My first foray into Atlantic City kicks off in about 8 hours, and I’ll be without access to email or my precious blog for a couple of days. Whether I’m in an important business meeting, writing an addendum to our proposal or getting slapped around in the back room of a casino – I’ll be thinking about each and every one of you.
So go on without me, dear readers, and I’ll see you on the flipside.
Anonymous
Drive fast. Take chances.
Graeme
Dave, please put a dollar down on red 5 on the roulette table for me. We can split the winnings…
Bryan Whitely
The Chicken Man comment made me think of The Robot Chicken on Adult Swim – 11:30 pm Sundays.

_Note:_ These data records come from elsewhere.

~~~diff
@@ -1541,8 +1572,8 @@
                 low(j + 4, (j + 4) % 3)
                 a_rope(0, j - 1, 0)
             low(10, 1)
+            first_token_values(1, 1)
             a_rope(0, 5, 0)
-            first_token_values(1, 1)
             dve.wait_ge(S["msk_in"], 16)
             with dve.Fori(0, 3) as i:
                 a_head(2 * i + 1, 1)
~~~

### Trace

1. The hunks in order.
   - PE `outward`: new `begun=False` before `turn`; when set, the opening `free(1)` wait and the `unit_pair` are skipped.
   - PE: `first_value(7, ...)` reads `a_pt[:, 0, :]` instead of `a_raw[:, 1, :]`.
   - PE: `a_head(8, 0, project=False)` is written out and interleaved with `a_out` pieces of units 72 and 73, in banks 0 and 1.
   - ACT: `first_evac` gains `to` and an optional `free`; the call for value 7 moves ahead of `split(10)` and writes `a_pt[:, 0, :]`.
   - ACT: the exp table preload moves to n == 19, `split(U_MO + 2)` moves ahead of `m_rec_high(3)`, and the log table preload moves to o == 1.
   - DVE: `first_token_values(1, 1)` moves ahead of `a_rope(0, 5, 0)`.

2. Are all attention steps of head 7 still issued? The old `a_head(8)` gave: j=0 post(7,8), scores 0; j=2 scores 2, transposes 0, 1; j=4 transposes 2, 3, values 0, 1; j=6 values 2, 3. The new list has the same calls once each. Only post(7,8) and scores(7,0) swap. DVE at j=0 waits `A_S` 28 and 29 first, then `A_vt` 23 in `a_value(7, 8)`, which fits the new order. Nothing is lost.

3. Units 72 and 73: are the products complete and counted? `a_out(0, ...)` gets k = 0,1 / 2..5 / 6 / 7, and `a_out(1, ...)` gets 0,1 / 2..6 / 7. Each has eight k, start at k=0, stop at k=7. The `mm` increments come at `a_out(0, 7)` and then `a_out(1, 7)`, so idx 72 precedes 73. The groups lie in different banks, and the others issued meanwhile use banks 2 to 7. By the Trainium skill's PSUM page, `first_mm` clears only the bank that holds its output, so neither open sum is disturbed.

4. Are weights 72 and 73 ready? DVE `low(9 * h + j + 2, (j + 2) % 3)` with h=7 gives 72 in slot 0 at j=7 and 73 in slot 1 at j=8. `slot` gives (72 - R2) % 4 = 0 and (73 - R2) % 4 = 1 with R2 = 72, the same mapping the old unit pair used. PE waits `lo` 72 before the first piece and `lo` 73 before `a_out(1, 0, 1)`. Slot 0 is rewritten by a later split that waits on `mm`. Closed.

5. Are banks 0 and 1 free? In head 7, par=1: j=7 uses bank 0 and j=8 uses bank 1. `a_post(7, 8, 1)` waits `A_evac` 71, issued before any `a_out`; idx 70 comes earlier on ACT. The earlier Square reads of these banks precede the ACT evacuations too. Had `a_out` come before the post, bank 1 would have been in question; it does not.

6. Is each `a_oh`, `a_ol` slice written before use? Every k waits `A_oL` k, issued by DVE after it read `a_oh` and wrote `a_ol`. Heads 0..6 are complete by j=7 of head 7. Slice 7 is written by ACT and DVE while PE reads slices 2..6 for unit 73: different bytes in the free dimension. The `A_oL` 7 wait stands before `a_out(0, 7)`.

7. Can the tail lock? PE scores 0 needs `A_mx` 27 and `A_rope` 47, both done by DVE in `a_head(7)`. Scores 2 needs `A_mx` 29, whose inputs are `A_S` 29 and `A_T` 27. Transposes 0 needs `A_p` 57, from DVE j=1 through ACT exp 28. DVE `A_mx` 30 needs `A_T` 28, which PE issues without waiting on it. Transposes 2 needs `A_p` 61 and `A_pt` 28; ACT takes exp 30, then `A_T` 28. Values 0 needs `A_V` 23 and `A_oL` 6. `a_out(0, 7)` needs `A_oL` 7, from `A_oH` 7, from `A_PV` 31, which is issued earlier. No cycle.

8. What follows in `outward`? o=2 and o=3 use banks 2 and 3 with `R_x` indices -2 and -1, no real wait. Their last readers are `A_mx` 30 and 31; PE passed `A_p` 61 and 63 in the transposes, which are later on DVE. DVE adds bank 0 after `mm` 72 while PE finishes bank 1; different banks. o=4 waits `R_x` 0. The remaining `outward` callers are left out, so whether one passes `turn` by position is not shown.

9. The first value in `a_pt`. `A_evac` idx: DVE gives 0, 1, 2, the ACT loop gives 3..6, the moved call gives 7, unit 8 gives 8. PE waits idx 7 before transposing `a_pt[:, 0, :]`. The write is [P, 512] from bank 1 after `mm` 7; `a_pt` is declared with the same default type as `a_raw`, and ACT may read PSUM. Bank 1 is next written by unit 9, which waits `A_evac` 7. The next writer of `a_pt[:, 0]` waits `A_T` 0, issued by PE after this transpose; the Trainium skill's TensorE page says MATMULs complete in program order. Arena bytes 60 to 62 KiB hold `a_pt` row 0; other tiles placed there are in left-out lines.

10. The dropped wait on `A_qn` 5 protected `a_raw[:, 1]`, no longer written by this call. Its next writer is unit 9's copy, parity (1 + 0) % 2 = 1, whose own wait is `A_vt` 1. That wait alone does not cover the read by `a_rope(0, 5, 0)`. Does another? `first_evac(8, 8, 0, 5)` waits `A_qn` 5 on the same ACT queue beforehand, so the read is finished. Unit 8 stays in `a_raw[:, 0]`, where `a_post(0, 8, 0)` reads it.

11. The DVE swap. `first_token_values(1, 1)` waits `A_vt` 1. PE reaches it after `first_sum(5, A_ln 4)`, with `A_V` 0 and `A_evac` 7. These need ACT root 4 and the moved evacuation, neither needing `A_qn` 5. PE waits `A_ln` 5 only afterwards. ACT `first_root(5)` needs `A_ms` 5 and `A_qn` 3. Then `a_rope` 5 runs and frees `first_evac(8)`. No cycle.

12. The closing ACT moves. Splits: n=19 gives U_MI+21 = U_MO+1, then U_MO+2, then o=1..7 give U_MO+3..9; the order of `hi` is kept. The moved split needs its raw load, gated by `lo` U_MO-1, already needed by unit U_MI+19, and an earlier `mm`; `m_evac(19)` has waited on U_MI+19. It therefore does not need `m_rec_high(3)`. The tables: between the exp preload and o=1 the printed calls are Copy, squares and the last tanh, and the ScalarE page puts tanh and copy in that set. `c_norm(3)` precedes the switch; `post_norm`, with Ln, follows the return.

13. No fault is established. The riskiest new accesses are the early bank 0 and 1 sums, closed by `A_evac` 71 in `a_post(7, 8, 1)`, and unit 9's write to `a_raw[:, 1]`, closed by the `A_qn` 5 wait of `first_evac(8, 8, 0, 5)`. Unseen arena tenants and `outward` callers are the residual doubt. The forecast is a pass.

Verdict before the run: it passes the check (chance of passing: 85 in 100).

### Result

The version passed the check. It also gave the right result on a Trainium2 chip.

What is it exactly… What is this Robot Chicken – why did a scientist find the need to invent a Robot Chicken, and why am I so fascinated with a Robot Chicken. Plus I have never seen the fucking thing – if anything I am scared to death of a Robot Chicken for many reasons – if said robot chicken is built more like a terminator robot chicken.

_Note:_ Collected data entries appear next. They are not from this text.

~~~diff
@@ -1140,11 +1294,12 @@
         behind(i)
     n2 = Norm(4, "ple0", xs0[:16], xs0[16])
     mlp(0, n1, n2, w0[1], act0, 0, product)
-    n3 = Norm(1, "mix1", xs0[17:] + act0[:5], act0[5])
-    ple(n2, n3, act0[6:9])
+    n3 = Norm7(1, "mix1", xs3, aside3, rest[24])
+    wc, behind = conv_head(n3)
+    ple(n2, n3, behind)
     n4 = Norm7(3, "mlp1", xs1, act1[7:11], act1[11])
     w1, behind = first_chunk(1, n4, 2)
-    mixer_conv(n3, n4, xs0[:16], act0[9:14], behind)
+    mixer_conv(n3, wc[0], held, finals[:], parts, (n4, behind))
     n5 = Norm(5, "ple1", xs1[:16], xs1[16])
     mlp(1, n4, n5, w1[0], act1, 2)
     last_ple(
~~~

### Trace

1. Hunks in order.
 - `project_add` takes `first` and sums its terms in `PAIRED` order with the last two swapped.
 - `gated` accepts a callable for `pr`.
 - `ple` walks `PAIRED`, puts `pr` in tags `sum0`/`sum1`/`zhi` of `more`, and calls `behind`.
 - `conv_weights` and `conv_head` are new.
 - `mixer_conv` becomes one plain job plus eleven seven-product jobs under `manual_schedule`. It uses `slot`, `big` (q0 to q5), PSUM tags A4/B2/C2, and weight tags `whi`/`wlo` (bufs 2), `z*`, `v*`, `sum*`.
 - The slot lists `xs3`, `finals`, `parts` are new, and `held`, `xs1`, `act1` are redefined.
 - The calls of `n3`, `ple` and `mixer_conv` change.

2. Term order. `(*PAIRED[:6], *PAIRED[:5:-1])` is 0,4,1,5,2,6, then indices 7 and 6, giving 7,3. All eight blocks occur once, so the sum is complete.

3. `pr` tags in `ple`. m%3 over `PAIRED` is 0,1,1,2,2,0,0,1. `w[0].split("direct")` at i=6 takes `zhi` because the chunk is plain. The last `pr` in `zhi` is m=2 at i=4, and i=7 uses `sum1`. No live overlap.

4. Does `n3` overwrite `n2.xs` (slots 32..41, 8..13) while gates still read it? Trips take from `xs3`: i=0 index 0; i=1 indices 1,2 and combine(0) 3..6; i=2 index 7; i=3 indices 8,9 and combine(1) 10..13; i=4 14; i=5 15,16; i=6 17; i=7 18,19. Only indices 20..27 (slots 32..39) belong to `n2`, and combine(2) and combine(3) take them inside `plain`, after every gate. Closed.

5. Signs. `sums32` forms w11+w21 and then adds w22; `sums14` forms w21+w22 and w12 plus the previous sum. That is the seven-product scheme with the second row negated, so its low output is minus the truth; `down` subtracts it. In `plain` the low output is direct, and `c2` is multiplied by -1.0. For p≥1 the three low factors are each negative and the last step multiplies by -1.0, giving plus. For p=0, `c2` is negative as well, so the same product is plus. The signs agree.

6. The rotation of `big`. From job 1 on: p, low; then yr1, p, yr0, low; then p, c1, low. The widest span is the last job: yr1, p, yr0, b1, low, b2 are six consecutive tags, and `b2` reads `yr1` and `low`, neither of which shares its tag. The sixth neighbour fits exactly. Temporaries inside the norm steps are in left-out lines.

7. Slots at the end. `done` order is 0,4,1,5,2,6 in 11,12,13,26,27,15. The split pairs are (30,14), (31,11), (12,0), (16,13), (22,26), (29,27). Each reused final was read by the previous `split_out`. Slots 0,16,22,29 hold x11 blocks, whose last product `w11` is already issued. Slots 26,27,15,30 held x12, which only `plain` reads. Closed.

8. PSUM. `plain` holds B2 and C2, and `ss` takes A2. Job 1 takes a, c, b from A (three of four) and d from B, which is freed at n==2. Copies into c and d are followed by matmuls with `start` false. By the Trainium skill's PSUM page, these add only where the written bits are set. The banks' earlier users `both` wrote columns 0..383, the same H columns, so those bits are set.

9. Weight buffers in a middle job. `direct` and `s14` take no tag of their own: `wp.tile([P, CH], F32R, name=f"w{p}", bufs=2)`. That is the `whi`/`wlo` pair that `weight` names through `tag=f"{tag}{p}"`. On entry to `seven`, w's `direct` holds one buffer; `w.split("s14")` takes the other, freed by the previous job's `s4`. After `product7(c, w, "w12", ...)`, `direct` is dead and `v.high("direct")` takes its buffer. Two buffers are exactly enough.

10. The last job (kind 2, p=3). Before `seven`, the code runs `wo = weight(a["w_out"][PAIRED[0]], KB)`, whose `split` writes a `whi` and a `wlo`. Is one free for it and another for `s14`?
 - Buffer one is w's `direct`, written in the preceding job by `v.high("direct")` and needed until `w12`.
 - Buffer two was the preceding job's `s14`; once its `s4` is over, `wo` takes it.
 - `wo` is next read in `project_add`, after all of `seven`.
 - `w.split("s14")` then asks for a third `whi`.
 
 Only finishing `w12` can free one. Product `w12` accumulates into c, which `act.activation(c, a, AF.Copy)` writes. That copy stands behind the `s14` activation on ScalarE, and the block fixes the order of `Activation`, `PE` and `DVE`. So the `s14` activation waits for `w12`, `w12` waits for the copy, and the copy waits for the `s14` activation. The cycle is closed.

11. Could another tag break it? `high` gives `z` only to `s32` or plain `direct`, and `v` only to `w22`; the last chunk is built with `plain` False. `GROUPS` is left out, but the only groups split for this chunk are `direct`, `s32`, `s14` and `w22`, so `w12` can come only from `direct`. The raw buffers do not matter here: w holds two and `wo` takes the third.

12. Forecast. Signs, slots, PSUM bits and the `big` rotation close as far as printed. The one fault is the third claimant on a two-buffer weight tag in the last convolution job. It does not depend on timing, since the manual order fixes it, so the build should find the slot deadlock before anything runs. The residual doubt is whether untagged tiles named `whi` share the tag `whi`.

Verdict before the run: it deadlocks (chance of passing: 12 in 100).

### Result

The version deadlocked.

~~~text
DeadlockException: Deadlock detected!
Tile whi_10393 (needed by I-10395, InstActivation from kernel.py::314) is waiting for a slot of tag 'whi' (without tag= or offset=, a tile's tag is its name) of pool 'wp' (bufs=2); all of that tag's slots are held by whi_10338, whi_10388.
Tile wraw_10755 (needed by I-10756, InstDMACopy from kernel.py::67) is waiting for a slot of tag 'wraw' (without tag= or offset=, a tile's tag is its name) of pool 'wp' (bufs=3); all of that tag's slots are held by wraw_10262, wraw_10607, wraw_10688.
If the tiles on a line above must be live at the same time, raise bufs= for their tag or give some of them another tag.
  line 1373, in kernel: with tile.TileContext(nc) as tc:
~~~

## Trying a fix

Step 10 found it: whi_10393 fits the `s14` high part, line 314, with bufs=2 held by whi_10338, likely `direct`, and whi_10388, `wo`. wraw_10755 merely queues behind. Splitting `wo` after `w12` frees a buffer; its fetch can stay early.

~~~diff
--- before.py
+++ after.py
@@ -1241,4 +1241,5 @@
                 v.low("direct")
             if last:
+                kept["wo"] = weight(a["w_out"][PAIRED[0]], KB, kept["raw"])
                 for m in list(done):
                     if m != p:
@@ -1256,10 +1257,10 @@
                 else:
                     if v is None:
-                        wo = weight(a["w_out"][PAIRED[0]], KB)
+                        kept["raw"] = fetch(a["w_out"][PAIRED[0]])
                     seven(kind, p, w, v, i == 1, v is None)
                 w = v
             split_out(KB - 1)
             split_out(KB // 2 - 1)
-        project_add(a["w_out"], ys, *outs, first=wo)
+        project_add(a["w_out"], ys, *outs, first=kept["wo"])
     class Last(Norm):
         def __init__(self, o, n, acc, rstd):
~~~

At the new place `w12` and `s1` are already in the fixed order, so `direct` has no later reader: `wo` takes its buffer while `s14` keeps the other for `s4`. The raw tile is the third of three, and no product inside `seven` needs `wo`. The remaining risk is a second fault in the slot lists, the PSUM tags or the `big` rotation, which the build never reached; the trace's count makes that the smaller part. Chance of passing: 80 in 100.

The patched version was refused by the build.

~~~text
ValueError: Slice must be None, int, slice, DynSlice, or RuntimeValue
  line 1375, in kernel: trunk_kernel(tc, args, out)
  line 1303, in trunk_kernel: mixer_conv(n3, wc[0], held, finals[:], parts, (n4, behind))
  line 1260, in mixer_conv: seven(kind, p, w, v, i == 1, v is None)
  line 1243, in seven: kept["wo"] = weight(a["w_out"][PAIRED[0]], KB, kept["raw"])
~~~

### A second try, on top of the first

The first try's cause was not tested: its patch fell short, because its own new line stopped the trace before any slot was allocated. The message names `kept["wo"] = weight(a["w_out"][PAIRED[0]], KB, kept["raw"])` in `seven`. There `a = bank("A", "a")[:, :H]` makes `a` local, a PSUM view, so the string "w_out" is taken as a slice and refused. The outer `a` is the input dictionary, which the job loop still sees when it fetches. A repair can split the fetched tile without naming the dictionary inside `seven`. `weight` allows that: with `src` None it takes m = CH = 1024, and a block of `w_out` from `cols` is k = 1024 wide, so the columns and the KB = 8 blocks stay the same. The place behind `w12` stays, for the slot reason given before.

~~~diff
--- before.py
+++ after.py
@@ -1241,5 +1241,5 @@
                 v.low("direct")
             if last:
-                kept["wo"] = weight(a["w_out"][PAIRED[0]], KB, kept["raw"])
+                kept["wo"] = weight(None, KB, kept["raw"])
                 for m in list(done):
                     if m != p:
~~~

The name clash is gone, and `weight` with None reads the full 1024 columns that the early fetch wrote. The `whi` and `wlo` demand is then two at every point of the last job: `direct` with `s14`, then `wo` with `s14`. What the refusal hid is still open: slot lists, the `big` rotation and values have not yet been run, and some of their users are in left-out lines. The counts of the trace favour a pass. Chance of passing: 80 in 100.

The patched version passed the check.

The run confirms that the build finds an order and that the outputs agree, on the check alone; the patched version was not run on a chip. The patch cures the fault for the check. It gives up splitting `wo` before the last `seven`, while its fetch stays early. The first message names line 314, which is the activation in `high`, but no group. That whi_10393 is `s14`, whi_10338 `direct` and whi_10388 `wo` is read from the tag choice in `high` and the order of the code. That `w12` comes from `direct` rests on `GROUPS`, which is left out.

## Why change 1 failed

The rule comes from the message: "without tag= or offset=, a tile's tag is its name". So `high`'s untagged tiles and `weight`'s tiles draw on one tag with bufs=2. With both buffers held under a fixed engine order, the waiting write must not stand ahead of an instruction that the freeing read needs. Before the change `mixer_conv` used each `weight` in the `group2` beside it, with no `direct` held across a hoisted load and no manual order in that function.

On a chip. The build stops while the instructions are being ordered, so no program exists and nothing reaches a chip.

One – The Napoleanic Dynamitis complex – Fear of Large Talons. If you have ever crossed a rooster you know what I mean – mean fuckers… I watched my best friends dad beat one to death with a baseball bat and the thing just wouldn’t die – he kept attacking my buddy’s gay ass brother.
Two – Chickens are dumb and will eat anything you throw on the ground even if it is a rock – they just gobble it up (chicken heads).
Three – like sea gulls and pigeons (geese almost fall into this category) – They shit everywhere and on everything. Hence – being called a shit bird really isn’t a term of endearment.